Class Symbolic Regression: Gotta Fit 'Em All
Wassim Tenachi, Rodrigo Ibata, Thibaut L. François, Foivos I. Diakogiannis
TL;DR
Class Symbolic Regression (Class SR) addresses the problem of discovering a single analytic form that simultaneously fits multiple related datasets by allowing dataset-specific parameters while sharing class-wide parameters. Built on the Phi-SO framework, it combines dimensional analysis constraints with deep reinforcement learning to search for universal governing laws, and optimizes expressions with an LBFGS-based fitting over realizations, guided by a reward derived from the normalized RMSE. The authors demonstrate the approach on a first Class SR benchmark of eight physics-inspired problems and on an astrophysical application to recover a Milky Way–like NFW potential from stellar stream data, showing superior exact symbolic recovery and robustness to noise compared to traditional single-dataset SR. This work advances interpretable, physics-informed symbolic discovery in multi-dataset settings and offers practical tools for extracting universal laws in complex scientific domains.
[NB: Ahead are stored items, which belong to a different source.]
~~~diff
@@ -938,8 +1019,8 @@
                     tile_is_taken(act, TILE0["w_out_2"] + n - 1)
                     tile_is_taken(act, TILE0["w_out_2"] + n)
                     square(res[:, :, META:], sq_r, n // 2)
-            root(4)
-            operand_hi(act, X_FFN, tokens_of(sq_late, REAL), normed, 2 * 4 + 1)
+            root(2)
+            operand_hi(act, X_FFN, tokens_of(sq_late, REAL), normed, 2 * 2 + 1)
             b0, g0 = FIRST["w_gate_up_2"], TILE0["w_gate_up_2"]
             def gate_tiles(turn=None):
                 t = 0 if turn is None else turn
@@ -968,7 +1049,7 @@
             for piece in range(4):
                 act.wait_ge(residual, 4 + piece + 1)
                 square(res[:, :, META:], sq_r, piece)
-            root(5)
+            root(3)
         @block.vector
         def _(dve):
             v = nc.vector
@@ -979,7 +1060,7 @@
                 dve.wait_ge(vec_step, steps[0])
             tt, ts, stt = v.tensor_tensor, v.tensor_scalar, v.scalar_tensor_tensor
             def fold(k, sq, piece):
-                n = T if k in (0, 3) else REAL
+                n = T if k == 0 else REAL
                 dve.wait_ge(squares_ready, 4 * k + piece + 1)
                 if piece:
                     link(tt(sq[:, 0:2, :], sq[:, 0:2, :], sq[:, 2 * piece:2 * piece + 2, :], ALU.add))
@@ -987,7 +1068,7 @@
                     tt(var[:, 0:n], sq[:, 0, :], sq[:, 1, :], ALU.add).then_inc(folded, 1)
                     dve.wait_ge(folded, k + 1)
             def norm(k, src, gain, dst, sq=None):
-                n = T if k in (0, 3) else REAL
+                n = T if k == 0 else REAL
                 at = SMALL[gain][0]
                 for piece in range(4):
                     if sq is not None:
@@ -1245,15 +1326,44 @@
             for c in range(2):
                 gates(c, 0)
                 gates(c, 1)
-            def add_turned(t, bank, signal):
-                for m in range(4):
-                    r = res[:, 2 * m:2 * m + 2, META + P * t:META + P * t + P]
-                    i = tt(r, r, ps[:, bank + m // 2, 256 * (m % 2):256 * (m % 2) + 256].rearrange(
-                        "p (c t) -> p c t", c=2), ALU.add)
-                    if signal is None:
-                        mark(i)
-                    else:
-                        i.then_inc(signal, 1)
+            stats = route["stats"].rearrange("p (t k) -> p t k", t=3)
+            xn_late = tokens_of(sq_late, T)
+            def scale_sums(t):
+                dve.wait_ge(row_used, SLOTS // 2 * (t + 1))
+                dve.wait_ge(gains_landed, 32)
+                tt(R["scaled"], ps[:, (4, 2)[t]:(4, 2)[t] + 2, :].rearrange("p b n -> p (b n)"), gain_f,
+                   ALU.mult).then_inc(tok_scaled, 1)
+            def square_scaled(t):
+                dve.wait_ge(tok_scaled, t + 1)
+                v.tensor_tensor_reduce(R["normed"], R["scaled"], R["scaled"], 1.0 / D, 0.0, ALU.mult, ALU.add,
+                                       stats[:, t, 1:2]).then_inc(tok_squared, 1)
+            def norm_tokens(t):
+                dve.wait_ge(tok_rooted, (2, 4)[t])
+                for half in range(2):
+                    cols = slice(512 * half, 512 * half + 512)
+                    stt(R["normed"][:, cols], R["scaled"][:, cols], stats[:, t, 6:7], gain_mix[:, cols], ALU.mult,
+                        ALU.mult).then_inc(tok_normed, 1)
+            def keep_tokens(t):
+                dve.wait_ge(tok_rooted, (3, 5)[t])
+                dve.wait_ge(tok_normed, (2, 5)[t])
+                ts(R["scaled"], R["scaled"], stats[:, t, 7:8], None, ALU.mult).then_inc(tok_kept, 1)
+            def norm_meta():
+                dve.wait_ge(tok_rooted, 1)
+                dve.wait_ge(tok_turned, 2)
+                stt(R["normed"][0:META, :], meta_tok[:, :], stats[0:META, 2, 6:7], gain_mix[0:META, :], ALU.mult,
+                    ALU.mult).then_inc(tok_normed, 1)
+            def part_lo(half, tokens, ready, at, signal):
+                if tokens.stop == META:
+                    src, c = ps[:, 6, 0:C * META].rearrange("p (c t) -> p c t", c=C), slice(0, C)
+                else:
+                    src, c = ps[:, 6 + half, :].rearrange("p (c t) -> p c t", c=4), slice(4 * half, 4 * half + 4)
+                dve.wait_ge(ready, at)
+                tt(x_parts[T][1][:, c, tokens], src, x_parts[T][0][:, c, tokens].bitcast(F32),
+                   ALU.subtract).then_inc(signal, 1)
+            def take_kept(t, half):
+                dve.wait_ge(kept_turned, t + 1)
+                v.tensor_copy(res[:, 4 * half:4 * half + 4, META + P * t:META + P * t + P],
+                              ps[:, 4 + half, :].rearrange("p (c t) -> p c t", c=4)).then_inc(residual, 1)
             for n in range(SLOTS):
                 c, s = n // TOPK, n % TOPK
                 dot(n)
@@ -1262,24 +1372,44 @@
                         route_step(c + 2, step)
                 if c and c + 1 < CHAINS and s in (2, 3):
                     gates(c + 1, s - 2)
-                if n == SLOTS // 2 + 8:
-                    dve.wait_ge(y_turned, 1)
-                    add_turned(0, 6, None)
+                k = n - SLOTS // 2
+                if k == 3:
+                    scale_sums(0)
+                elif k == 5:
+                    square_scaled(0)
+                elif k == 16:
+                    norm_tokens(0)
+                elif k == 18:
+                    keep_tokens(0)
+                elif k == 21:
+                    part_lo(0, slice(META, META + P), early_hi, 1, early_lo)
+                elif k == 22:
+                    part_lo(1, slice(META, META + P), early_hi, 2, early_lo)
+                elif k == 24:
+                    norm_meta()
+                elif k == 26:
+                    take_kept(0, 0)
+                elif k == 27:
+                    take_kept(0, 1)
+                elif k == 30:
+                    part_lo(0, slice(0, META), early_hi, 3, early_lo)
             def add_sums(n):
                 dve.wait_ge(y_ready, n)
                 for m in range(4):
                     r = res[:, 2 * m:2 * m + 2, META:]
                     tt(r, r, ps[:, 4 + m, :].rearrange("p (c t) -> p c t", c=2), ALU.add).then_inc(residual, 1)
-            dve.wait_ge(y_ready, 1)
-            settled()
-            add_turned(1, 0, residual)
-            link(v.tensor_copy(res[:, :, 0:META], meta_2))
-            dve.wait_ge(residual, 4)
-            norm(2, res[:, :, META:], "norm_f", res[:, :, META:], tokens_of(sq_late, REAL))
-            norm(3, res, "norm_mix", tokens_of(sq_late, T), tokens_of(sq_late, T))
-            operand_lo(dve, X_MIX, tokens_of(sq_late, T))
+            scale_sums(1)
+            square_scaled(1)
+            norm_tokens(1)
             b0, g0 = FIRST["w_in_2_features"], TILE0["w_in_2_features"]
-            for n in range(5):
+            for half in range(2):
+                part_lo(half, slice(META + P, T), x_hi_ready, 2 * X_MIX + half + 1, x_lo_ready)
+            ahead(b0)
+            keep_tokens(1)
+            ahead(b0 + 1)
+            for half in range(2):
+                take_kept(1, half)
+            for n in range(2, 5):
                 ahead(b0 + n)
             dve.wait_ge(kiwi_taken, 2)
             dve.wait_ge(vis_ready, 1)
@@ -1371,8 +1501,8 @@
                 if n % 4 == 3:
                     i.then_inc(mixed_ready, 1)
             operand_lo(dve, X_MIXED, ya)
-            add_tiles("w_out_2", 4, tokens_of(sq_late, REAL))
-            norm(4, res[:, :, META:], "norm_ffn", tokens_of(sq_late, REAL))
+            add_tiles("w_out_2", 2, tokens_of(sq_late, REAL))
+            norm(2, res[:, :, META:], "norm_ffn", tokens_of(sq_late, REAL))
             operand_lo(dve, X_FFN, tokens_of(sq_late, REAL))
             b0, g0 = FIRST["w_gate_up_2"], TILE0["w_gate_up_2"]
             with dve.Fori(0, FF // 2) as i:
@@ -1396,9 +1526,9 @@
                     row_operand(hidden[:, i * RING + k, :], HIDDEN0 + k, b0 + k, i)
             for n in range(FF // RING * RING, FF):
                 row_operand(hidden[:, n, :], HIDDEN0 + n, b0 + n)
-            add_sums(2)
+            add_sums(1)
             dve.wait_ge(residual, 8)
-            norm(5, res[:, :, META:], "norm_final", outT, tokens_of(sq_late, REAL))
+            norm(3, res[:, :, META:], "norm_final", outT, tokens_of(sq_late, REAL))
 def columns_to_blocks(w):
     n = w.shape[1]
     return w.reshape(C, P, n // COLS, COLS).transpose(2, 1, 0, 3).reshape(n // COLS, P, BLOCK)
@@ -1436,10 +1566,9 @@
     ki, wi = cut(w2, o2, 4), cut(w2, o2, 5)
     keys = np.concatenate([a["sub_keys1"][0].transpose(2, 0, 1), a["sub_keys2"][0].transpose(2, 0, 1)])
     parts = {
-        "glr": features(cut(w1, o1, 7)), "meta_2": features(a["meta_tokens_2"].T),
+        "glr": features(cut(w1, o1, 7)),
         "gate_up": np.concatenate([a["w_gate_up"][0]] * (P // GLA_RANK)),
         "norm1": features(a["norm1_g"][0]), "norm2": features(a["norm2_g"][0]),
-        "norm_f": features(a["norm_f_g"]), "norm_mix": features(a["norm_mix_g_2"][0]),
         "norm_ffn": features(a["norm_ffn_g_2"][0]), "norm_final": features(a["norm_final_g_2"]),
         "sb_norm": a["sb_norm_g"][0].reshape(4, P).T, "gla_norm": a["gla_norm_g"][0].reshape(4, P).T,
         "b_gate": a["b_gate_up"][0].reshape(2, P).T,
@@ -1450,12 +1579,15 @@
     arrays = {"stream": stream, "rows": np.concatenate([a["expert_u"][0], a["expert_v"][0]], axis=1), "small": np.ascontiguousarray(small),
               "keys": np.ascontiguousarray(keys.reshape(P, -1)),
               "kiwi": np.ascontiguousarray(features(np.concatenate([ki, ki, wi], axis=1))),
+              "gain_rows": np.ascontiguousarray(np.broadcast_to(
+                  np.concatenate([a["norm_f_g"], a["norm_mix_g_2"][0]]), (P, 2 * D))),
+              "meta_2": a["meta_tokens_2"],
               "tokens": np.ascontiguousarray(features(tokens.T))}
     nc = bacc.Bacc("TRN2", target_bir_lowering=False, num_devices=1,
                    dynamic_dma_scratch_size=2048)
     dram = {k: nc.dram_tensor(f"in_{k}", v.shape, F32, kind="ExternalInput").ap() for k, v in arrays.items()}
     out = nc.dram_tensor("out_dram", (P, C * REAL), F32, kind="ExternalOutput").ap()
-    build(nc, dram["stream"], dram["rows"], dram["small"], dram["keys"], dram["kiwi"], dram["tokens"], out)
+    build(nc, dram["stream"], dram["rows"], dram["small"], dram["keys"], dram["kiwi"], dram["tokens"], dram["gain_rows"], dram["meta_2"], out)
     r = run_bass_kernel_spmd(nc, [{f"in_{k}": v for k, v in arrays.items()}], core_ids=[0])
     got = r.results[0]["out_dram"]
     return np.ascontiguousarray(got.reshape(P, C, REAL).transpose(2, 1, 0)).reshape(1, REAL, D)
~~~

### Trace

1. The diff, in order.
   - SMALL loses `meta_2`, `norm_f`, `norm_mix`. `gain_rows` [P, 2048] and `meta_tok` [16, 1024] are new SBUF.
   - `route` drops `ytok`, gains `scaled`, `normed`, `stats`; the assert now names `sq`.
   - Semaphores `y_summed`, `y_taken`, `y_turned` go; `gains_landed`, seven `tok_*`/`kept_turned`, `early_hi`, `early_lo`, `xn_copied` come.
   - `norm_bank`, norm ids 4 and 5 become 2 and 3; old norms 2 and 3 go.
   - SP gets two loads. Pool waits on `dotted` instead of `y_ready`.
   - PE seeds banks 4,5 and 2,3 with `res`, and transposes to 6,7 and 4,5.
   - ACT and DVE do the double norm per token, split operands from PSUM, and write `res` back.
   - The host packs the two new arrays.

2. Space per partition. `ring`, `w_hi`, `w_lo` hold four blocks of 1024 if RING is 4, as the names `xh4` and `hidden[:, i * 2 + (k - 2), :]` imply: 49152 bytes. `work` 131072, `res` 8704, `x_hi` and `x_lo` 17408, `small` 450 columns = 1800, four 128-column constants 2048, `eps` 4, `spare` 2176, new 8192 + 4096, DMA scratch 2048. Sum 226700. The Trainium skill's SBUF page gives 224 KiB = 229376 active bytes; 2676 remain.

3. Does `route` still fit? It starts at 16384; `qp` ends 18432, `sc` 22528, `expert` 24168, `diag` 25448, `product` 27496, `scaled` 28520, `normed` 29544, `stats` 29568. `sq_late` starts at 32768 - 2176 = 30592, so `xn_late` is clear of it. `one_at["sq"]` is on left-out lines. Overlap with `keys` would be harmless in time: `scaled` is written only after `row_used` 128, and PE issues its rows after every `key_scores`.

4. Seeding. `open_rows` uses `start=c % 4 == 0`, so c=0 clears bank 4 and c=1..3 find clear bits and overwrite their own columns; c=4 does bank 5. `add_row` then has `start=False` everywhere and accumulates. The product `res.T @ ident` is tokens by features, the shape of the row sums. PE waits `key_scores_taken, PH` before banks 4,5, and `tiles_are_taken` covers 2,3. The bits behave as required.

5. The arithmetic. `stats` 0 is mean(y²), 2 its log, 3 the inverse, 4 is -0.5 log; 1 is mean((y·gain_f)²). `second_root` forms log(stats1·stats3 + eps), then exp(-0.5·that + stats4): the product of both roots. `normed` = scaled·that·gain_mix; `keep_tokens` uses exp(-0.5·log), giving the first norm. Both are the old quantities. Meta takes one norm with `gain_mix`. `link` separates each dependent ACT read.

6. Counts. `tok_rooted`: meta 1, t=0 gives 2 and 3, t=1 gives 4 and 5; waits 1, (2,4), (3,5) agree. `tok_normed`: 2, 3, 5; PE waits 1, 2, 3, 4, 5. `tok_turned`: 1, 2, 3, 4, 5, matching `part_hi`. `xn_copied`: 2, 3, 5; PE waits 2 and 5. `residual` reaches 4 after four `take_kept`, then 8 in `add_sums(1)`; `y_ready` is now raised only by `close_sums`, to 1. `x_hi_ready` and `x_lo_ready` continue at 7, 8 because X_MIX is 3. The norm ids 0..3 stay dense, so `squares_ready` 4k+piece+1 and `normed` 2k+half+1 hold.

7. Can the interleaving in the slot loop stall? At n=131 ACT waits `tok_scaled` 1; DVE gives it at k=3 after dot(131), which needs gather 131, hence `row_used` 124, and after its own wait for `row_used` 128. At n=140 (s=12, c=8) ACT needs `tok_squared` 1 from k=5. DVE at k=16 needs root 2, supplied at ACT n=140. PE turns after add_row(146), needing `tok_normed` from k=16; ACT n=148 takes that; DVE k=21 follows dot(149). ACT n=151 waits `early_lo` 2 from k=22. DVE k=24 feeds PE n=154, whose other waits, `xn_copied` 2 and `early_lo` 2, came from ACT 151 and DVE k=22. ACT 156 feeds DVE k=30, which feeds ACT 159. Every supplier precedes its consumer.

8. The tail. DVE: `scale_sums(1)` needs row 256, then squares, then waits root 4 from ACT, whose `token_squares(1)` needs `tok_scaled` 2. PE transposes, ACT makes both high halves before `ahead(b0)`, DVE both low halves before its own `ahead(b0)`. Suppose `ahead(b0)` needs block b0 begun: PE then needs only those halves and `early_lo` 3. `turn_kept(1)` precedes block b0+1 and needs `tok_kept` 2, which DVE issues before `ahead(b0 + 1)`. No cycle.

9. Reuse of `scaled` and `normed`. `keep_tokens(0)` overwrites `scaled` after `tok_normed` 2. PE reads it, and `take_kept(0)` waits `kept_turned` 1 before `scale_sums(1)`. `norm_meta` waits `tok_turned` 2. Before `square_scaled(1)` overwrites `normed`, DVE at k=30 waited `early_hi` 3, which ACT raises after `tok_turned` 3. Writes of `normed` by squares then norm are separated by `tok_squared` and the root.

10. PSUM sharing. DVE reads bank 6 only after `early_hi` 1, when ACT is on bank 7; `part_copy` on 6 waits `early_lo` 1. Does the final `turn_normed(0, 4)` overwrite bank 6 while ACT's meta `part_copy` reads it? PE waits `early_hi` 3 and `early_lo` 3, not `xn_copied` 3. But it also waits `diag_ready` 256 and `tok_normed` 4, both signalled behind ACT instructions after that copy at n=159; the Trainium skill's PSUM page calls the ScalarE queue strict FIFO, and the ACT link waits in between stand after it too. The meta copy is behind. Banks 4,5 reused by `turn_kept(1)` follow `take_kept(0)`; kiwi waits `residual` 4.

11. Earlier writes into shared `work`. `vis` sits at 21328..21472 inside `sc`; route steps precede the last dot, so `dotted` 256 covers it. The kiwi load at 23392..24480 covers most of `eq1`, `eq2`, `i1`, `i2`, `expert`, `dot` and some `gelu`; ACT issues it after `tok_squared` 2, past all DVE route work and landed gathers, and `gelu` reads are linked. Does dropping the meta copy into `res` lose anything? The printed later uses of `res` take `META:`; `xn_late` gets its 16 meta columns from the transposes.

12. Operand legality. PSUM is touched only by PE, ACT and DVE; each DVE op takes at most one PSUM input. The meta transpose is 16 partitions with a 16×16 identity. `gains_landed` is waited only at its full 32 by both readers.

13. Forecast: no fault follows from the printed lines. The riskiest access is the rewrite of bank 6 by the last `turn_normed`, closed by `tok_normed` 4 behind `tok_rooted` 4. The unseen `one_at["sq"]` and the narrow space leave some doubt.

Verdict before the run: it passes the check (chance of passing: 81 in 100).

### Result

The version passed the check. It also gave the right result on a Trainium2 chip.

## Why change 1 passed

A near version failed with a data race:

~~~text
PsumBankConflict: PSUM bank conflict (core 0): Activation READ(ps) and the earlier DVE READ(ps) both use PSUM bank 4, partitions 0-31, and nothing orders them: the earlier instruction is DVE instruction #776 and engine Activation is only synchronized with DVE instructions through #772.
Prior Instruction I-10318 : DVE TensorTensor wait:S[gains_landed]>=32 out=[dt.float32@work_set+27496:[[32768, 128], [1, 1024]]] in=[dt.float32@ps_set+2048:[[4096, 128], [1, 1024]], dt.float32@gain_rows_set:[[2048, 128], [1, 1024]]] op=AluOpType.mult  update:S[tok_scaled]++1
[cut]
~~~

Key contributions include: (i) introducing Class SR as a hierarchical extension of Phi-SO for multi-dataset symbolic regression; (ii) defining a concrete optimization-and-RL loop that jointly tunes class and realization-specific parameters; (iii) creating a first Class SR benchmark and demonstrating improved performance, especially under measurement noise; (iv) validating the method with an astrophysical example that yields a concise analytic potential from stellar streams.
Abstract
We introduce 'Class Symbolic Regression' (Class SR) a first framework for automatically finding a single analytical functional form that accurately fits multiple datasets - each realization being governed by its own (possibly) unique set of fitting parameters. This hierarchical framework leverages the common constraint that all the members of a single class of physical phenomena follow a common governing law. Our approach extends the capabilities of our earlier Physical Symbolic Optimization ($Φ$-SO) framework for Symbolic Regression, which integrates dimensional analysis constraints and deep reinforcement learning for unsupervised symbolic analytical function discovery from data. Additionally, we introduce the first Class SR benchmark, comprising a series of synthetic physical challenges specifically designed to evaluate such algorithms. We demonstrate the efficacy of our novel approach by applying it to these benchmark challenges and showcase its practical utility for astrophysics by successfully extracting an analytic galaxy potential from a set of simulated orbits approximating stellar streams.